So we need DCMA 2.0?
I would take a raincheck on that. DCMA 1.0 as for as I can see has only benefited large US corporations while making large inroads into the Public Domain, even challenging the validity of the concept itself.
I could see from a lot of ill considered and rash ideas from those affected (creators, copyright owners) being shanghaied by the "perpetrators" to produce a model where everything has a copyright (IP) owner or a deemed owner which effectively extinguishes the "Public Domain."
There is a fundamental conceptual problem here. If I were to consult the vast online open access resources available for programming or network technology, I would have internalized that (often copyrighted) content and I then might proceed to obtaining paid employment using that knowledge - this is considered fair dealing. [In my case the dead tree network was my source of this information but the principles are not too dissimilar.]

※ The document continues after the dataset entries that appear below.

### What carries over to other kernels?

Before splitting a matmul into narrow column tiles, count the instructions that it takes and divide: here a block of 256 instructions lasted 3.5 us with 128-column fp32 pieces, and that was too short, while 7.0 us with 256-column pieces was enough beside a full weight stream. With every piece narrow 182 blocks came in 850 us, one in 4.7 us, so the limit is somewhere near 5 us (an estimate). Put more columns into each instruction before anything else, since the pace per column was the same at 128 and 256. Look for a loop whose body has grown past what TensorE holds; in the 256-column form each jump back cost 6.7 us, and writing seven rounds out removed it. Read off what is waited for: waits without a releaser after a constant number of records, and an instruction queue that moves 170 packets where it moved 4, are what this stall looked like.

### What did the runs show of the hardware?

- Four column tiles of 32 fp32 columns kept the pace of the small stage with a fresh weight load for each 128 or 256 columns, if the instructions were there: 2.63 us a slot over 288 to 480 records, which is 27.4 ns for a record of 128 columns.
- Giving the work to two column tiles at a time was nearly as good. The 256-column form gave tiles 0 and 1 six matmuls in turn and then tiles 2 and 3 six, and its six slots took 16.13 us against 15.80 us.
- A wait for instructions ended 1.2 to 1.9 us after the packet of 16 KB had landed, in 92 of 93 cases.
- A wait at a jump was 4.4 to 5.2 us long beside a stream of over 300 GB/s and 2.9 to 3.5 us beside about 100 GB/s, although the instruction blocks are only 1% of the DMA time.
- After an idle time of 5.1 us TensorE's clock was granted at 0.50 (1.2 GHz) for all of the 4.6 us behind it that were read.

The conceptual problem I see is: how is my reading and internalizing a web page manifestly different from a LLM being trained with the same page? In neither case are the page's contents reproduced or stored the LLM or my brain (I don't have an eidetic memory.) To the extent that the source content could be reproduced from within an LLM I would guess would be no more than is permitted by the far dealing provisions of the Copyright Act.

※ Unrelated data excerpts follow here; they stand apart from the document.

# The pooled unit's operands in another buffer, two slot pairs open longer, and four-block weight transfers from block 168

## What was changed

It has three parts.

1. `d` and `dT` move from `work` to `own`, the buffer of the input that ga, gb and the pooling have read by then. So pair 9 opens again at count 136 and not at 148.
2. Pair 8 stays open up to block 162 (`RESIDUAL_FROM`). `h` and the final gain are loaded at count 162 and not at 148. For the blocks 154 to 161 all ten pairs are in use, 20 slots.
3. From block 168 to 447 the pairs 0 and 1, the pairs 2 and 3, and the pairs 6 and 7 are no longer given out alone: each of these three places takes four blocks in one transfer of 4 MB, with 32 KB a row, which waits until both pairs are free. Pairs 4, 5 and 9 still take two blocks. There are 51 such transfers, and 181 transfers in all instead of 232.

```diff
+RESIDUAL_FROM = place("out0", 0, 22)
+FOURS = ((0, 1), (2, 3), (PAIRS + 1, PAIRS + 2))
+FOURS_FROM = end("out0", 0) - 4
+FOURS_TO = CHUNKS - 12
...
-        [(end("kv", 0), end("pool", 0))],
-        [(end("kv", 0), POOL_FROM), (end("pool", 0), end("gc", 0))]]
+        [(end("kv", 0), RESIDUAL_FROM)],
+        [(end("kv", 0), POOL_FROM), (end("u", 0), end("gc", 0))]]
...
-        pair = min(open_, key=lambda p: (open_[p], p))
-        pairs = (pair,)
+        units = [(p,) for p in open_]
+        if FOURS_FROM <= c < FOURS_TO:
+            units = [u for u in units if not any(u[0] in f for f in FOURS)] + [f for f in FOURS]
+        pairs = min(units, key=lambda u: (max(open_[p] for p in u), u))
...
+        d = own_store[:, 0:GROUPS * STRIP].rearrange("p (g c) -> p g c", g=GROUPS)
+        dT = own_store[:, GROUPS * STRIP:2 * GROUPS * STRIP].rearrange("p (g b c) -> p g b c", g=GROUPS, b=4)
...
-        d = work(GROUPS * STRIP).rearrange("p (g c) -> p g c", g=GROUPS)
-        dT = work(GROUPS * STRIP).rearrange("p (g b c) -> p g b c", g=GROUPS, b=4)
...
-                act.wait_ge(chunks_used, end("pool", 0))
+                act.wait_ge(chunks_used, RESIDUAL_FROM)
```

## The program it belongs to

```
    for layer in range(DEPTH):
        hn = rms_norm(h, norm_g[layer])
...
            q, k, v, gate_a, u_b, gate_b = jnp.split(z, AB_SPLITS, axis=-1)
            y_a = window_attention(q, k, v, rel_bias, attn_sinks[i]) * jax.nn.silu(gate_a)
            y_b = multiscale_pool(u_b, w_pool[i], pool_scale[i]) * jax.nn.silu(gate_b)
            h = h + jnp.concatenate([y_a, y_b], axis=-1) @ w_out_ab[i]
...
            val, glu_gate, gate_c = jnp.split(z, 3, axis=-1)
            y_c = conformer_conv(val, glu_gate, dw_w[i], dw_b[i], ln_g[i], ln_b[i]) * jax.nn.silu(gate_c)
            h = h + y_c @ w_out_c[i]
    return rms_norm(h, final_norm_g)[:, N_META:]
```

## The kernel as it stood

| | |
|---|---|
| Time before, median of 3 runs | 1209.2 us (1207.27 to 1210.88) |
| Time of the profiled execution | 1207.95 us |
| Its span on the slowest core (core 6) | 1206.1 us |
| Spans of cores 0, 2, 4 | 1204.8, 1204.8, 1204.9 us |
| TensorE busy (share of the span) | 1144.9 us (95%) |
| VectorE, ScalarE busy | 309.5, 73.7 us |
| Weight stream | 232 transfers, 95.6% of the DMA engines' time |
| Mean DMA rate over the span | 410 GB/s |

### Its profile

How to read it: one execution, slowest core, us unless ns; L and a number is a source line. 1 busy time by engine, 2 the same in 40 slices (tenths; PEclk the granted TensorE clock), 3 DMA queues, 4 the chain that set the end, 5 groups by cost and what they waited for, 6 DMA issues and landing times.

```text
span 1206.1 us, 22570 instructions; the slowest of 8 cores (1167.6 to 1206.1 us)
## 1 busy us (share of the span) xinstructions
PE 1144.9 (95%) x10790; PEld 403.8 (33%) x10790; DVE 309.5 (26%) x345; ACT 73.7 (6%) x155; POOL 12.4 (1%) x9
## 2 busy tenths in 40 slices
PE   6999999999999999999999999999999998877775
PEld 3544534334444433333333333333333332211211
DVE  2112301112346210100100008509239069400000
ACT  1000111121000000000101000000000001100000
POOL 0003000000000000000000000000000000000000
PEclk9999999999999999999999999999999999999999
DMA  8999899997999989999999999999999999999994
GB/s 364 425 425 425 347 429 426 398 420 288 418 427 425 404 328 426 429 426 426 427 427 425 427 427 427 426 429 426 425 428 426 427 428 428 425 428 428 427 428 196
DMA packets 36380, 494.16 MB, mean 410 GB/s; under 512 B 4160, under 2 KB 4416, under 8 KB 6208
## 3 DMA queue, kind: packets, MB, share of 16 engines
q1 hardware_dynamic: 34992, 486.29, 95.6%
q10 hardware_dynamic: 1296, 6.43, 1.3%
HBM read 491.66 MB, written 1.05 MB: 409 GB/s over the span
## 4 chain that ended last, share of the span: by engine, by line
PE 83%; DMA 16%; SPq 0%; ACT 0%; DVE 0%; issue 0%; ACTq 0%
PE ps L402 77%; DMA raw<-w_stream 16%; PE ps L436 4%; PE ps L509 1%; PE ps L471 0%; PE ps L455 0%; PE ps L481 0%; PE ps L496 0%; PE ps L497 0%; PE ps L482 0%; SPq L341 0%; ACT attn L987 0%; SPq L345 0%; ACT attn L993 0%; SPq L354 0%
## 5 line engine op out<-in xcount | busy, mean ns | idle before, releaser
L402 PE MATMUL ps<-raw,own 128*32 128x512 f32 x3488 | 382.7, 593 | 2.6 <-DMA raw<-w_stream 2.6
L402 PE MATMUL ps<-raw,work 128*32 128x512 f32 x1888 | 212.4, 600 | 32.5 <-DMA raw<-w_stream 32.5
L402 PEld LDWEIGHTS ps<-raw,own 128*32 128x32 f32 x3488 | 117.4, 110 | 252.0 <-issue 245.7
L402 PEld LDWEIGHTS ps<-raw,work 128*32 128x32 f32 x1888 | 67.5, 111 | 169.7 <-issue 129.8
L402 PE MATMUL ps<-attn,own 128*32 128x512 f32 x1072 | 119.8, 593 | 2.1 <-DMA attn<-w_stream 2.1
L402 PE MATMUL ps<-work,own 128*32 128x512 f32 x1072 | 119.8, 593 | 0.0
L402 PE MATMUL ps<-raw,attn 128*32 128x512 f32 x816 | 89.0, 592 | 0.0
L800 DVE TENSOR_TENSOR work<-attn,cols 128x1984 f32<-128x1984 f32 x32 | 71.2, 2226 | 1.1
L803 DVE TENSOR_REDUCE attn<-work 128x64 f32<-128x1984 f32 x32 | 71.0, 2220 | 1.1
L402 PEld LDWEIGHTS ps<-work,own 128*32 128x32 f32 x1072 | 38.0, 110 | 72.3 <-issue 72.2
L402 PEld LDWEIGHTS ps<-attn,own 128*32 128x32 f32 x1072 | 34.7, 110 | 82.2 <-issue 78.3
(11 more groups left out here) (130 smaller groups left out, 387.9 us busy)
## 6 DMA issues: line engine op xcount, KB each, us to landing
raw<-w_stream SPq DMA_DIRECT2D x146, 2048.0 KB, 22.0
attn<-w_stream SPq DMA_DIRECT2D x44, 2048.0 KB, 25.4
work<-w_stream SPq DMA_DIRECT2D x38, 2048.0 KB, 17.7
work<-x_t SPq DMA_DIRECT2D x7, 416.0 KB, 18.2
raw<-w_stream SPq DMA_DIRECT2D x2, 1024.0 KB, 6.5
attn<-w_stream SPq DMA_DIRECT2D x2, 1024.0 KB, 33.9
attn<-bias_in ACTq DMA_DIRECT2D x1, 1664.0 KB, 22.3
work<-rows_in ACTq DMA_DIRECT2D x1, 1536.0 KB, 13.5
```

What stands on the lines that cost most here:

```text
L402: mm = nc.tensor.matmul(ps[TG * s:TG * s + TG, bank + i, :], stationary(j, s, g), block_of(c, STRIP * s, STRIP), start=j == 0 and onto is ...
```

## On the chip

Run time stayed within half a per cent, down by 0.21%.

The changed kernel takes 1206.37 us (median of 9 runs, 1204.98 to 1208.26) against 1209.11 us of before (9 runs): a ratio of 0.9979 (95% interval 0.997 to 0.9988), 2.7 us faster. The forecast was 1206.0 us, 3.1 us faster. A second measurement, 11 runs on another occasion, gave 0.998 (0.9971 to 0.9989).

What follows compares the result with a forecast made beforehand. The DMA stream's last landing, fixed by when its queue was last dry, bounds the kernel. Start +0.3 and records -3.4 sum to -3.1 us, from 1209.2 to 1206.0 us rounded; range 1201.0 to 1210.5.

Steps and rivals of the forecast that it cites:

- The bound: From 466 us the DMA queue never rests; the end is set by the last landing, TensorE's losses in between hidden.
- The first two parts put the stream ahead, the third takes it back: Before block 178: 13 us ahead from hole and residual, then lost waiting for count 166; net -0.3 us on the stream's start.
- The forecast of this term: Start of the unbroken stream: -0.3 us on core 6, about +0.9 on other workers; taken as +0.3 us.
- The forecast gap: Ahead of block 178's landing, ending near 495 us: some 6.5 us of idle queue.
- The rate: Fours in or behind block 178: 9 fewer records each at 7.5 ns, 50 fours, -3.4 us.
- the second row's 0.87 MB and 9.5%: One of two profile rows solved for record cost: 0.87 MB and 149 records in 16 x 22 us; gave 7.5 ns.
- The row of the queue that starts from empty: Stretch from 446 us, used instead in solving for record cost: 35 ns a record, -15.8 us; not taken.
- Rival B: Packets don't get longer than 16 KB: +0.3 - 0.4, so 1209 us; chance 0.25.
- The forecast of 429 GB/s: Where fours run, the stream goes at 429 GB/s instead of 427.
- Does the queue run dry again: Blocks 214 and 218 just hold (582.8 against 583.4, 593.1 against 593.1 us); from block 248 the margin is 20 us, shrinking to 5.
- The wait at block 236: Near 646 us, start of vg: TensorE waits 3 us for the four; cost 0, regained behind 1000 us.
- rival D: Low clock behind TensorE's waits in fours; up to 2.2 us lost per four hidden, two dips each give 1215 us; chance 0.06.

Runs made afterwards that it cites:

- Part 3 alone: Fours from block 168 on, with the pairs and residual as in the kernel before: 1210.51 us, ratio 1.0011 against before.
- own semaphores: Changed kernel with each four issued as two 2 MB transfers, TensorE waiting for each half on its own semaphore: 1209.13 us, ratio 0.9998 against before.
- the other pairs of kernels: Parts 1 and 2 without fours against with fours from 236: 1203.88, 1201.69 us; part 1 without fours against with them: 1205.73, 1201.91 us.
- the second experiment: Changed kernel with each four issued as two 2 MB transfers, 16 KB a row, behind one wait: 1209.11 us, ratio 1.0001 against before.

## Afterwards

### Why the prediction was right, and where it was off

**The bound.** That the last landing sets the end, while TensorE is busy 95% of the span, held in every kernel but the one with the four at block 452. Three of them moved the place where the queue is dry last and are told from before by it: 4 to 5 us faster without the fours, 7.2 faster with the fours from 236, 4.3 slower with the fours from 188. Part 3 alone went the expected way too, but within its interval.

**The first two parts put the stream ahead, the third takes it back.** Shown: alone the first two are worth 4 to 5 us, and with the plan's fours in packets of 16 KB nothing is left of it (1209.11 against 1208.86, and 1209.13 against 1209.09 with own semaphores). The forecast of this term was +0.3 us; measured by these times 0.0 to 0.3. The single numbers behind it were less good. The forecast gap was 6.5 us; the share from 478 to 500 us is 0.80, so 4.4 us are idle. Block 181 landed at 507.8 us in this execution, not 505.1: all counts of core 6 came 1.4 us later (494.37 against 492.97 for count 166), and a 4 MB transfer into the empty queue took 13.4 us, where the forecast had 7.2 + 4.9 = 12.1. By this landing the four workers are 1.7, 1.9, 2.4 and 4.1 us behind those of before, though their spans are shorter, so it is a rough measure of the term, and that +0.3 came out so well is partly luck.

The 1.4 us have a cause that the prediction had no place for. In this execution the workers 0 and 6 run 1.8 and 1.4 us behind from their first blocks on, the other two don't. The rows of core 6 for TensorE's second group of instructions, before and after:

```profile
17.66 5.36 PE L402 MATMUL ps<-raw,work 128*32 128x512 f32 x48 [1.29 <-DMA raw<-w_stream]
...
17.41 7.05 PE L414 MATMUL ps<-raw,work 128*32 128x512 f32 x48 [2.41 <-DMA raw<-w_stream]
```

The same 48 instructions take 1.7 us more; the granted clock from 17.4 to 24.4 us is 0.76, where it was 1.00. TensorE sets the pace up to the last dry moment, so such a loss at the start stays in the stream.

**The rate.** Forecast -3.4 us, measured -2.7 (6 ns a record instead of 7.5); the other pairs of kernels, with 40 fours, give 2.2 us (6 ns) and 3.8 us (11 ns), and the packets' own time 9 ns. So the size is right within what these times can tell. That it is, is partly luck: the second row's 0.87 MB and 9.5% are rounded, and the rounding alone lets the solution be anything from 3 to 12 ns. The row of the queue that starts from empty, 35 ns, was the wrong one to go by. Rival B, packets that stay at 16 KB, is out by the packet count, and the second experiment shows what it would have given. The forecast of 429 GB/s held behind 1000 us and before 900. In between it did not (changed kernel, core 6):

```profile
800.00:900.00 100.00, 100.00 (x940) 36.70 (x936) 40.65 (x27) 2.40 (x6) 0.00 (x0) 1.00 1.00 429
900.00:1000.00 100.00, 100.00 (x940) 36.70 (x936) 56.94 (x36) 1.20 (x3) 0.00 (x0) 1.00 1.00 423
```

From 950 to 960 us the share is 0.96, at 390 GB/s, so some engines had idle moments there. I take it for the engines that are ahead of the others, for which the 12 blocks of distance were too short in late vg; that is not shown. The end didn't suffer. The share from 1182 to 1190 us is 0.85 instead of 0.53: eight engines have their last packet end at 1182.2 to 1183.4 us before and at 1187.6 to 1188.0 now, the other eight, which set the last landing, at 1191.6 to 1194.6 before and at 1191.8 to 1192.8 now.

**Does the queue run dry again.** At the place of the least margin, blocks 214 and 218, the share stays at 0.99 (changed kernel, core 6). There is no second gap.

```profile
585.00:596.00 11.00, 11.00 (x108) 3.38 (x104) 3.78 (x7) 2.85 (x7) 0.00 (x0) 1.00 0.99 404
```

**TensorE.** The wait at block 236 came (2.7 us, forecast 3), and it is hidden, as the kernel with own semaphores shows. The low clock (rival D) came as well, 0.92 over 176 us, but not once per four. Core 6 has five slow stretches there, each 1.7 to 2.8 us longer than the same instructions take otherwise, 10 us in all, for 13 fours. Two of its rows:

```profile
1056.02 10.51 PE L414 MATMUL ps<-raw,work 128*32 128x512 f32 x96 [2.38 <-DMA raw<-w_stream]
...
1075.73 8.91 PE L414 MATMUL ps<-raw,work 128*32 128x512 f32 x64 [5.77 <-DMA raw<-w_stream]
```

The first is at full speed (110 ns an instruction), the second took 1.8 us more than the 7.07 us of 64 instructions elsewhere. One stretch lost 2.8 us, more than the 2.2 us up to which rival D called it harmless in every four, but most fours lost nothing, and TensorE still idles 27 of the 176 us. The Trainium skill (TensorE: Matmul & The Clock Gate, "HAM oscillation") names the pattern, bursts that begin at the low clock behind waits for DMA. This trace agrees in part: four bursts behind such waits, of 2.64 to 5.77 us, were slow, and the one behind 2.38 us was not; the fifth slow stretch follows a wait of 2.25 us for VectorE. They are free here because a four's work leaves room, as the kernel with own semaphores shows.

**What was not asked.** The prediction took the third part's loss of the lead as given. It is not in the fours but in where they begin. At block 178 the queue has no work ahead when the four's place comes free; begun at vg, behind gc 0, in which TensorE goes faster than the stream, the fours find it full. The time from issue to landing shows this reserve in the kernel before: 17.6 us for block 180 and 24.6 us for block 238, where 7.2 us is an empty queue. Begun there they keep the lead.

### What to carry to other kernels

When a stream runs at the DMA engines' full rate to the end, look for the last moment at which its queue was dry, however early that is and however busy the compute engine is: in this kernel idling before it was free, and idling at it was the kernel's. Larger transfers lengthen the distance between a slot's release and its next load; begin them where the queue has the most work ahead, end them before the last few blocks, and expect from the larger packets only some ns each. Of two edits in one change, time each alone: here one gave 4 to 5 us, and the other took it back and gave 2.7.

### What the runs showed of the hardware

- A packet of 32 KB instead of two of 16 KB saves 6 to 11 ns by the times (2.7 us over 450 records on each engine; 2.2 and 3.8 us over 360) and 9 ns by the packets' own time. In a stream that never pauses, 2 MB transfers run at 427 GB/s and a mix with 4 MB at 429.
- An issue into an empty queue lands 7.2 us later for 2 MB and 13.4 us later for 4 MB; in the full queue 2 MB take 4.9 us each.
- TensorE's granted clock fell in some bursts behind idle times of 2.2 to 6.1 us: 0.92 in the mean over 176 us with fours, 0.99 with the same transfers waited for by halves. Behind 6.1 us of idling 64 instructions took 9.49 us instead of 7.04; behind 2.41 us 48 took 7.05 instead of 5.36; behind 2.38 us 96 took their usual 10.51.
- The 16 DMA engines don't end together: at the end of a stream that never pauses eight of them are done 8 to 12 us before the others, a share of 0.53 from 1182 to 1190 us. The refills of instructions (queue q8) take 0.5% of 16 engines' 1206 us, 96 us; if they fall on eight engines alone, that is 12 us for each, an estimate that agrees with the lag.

When content is published the creator, owner and publisher can (or should be able to) jointly or severally specifiy permitted access and subsequent use of the published material. Any breach or dispute should have a simple, low cost process available to the parties to obtain timely remedy (with very limited recourse to judicial appeal procedures.)
Currently I don't think there are any real sanctions available to site owners whose site has been indexed by a web crawler that ignored their Robots.txt.
That would be a breach of a publisher's permitted access and permitted use (indexing.)
The content's licence normally specifies the owner and/or creator's restrictions and permissions.
A fairly simple example I would consider is where I train a LLM on the entire Public Domain corpus of The Gutenberg Project say from an offline resource (eg their 2010 DVD.)
From my reading of Gutenberg's T&C I think I would not be in conflict with any of those provisions.
Posing rhetorical questions I would ask what moral or ethical lines will I have crossed at that point? And when I provide free, open access to my trained LLM? Finally when I place a paywall in front of my LLM?
Finally how does one legislate ethics and morality? Extant attempts are without exception cures disastrously worse than the disease.
Personally I would prefer this whole Al circus would disappear up its own arse taking its entire troupe of AI snake oil peddling clowns with it.